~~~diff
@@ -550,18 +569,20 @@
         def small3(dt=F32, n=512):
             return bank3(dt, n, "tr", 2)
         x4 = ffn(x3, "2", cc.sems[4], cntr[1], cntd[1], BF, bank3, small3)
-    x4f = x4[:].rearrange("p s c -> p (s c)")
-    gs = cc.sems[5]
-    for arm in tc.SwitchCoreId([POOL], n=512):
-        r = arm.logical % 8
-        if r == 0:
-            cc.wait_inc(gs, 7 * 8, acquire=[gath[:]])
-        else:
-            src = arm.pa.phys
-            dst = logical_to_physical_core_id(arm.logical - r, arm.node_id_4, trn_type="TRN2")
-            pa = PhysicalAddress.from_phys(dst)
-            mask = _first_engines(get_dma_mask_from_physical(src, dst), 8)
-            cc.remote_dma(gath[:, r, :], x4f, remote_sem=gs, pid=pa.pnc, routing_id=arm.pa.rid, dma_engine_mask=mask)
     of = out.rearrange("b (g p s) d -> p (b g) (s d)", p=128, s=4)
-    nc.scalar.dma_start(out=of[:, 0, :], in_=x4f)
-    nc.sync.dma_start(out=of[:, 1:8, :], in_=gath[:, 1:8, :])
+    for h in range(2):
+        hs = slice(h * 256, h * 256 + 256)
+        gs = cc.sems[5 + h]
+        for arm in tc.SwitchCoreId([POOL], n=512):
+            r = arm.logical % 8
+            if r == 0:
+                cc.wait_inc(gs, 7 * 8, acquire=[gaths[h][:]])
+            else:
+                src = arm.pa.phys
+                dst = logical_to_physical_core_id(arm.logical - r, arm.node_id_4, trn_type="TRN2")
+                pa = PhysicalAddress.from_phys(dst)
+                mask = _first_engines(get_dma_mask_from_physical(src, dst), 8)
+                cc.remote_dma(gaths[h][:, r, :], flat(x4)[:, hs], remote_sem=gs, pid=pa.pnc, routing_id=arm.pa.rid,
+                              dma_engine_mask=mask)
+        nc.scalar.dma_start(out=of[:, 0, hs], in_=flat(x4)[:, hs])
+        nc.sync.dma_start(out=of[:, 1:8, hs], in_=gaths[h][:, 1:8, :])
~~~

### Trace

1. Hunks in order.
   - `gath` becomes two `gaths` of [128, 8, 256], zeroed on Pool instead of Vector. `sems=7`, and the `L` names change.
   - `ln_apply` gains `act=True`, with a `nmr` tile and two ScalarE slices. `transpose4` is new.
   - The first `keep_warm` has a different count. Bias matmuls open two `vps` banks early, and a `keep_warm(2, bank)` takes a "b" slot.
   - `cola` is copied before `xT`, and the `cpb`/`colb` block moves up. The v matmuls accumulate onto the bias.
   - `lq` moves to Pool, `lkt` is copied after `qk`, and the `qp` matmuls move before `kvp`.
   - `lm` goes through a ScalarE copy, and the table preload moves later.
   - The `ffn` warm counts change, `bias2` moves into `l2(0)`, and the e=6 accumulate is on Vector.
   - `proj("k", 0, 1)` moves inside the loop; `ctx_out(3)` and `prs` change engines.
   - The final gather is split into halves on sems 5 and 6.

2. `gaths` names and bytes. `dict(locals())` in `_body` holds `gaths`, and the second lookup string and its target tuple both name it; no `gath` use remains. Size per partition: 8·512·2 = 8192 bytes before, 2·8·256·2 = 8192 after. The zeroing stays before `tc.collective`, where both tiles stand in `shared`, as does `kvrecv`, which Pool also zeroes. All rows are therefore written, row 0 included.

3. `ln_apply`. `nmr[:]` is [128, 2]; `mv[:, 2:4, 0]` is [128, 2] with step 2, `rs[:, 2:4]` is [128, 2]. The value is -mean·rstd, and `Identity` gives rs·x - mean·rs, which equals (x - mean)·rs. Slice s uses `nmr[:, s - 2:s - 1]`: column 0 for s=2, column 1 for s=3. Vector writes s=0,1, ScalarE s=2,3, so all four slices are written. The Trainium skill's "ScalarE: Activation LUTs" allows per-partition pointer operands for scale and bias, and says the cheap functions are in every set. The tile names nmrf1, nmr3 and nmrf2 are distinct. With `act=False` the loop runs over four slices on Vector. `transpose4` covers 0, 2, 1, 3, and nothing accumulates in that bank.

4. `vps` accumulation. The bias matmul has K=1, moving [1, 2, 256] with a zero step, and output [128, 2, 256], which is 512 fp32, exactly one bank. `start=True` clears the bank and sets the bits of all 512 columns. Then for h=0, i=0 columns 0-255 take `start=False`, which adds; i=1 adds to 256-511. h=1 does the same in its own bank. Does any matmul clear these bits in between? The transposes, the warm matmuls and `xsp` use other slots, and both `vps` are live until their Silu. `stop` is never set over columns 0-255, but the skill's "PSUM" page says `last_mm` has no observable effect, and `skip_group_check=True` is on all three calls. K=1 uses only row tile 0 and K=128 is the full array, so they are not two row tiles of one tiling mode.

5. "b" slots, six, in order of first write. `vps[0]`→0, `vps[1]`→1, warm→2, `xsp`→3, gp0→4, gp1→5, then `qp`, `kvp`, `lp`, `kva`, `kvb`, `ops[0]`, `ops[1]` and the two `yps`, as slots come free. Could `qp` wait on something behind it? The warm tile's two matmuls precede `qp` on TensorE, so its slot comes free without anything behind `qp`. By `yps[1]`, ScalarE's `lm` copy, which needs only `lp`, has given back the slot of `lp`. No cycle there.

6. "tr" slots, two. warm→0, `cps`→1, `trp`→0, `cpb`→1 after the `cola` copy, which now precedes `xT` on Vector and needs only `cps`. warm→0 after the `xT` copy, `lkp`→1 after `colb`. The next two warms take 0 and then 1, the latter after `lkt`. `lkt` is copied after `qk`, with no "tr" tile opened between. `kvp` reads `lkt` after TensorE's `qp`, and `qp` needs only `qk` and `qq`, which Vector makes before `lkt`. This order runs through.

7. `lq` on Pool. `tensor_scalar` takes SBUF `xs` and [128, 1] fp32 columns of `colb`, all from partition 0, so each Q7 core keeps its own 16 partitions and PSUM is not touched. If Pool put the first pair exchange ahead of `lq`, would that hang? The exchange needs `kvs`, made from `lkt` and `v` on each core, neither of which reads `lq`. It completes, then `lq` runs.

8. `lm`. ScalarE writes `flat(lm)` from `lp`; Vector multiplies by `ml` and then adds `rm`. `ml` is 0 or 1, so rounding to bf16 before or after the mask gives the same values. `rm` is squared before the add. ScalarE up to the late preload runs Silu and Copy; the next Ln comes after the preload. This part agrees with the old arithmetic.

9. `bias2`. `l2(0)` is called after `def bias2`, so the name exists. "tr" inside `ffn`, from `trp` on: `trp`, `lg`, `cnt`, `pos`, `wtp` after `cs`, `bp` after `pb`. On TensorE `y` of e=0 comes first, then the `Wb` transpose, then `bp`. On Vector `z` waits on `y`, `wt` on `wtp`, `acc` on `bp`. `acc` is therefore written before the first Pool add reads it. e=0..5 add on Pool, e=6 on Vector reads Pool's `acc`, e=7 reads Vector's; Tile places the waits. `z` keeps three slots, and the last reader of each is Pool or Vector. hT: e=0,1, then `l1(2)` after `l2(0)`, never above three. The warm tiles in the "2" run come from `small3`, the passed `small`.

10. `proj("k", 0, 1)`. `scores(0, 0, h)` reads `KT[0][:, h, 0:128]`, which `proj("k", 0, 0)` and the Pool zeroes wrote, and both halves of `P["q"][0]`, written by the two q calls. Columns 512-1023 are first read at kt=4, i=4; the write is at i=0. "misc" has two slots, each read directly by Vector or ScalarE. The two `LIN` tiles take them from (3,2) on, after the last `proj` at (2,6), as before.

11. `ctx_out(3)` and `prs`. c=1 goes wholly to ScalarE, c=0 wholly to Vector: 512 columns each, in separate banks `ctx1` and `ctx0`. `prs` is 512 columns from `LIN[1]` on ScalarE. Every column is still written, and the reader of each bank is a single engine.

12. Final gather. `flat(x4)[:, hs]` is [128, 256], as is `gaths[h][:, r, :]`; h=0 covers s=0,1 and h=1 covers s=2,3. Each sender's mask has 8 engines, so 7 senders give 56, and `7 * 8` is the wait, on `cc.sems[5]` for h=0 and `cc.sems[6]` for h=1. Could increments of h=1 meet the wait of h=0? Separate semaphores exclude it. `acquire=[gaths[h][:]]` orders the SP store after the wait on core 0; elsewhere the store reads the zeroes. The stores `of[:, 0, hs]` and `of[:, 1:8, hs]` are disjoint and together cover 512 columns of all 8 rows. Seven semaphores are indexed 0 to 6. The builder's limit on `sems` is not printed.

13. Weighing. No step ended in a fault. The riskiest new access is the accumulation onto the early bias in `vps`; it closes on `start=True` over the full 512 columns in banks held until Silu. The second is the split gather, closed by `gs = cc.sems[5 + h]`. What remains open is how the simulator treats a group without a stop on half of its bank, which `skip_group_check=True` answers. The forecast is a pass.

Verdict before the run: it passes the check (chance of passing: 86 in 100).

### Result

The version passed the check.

·····

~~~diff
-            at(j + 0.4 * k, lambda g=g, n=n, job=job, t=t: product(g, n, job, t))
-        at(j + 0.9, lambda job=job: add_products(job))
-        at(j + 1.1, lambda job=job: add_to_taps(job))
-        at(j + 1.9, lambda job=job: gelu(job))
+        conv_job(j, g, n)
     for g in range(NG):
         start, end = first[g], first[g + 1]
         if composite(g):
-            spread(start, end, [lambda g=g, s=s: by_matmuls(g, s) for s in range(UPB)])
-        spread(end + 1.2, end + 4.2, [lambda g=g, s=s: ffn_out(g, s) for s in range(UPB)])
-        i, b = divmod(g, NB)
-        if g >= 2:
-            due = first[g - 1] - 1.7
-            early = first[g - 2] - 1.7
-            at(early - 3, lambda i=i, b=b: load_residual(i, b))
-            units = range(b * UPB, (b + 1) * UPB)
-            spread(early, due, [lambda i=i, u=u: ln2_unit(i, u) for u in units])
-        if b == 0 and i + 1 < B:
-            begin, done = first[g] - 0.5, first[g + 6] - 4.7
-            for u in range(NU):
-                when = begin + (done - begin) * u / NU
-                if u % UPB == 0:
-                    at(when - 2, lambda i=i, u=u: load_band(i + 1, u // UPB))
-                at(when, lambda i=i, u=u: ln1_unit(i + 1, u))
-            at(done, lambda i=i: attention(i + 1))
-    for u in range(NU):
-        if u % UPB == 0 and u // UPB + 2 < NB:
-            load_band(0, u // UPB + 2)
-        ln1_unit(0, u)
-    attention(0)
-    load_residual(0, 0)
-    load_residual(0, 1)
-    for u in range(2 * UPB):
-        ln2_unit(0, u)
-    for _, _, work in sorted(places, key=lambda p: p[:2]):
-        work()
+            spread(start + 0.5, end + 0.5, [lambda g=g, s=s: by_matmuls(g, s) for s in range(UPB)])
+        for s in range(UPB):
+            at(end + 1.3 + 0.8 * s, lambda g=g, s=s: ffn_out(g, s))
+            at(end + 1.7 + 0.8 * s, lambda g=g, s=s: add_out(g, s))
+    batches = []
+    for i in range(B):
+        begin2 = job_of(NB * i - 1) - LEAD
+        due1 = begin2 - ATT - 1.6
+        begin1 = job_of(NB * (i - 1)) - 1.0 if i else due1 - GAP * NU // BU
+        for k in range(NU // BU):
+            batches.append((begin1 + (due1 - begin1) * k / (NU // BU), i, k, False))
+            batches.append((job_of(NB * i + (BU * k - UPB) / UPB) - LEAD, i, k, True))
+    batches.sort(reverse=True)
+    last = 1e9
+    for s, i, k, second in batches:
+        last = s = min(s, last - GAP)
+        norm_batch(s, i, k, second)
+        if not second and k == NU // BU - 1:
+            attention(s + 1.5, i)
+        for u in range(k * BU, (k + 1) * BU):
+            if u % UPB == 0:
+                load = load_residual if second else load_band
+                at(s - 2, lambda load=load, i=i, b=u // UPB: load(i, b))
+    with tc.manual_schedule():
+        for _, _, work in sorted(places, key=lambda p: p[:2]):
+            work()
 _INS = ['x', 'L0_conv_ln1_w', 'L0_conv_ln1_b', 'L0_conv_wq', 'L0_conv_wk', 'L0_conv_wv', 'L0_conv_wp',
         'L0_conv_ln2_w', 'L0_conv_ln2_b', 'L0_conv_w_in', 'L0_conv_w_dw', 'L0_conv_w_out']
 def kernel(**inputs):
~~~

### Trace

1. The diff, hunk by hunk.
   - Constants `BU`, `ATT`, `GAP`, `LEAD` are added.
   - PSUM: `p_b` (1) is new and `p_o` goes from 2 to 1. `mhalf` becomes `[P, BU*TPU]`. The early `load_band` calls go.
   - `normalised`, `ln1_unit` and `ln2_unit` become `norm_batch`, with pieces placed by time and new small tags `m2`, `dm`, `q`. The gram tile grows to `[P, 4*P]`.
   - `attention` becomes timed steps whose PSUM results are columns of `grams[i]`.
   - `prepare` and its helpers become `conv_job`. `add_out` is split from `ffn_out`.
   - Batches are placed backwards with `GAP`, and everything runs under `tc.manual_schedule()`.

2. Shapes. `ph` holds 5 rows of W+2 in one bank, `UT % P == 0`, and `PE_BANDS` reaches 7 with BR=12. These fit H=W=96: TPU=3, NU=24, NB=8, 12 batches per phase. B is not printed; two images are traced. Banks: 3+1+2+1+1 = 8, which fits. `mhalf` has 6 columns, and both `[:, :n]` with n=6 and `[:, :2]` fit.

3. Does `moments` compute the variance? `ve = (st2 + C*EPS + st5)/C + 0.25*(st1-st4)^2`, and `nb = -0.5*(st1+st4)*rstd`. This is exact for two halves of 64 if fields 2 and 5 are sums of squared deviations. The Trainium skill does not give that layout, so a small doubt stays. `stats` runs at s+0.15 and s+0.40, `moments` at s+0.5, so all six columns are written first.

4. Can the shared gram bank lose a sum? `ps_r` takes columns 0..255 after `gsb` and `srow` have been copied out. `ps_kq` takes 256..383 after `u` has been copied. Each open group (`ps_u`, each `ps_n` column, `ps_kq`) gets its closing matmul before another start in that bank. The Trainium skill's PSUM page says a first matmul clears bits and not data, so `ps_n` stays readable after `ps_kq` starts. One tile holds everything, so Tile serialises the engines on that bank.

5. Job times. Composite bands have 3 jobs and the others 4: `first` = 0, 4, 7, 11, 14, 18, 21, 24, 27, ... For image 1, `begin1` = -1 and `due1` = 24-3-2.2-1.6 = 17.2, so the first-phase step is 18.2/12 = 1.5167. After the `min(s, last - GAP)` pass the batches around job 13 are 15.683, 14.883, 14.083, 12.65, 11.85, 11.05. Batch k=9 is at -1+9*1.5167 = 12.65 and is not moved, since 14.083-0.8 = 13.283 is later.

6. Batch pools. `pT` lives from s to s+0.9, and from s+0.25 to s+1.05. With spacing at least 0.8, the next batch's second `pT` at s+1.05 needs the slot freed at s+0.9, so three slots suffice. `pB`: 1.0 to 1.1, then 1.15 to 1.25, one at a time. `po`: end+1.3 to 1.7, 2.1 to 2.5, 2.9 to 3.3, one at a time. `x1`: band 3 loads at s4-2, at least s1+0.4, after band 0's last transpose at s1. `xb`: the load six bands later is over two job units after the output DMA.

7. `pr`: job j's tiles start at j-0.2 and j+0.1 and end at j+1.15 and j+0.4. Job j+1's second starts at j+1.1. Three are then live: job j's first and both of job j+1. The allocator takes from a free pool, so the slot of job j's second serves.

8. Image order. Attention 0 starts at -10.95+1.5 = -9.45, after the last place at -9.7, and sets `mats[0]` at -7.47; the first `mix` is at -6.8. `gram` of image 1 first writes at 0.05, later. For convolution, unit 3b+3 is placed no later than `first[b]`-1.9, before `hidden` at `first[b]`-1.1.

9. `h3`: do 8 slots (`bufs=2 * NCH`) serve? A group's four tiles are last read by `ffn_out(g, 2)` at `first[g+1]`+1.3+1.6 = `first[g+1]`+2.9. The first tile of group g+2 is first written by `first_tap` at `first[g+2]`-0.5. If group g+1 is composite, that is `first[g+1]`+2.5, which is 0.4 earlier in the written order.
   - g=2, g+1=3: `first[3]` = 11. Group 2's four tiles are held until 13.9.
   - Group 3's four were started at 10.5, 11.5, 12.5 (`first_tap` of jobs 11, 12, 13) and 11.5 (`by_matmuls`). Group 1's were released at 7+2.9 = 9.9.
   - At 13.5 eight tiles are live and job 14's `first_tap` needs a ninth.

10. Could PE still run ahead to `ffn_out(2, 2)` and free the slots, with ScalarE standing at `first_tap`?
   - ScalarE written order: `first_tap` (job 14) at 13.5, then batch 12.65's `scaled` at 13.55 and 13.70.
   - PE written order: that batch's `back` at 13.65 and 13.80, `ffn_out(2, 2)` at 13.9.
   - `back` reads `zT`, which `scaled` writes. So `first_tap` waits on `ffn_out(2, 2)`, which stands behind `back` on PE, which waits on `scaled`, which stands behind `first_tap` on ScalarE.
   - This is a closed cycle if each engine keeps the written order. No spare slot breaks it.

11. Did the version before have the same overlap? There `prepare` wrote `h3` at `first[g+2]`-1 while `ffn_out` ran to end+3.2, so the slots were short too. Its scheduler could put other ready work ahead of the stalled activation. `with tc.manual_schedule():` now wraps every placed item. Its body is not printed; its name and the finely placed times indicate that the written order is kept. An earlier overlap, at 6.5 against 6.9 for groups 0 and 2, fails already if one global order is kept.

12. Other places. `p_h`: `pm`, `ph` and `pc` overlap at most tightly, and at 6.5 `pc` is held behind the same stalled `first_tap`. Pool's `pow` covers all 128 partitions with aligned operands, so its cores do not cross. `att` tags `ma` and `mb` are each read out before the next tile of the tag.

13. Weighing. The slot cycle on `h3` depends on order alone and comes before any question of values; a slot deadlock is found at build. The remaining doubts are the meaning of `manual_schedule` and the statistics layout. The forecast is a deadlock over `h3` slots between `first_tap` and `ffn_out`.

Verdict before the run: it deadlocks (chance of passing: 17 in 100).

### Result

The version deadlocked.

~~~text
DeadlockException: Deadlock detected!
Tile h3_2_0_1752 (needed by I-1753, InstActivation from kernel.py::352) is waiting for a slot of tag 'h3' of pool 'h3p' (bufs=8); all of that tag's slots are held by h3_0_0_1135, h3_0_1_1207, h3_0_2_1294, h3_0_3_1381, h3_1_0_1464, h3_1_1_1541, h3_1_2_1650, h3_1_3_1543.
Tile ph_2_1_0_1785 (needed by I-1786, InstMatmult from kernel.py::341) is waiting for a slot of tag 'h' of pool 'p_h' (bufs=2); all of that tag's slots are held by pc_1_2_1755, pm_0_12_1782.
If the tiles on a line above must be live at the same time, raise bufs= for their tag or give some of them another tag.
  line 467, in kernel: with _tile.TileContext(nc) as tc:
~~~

·····

§ **Task details**
Look above for the line holding "1. Hunks in order.". Print it and every line after it, exactly, through the line holding "tile and two".

§ **Response area**
1. Hunks in order.
   - `gath` becomes two `gaths` of [128, 8, 256], zeroed on Pool instead of Vector. `sems=7`, and the `L` names change.
   - `ln_apply` gains `act=True`, with a `nmr` tile and two ScalarE slices. `transpose4` is new.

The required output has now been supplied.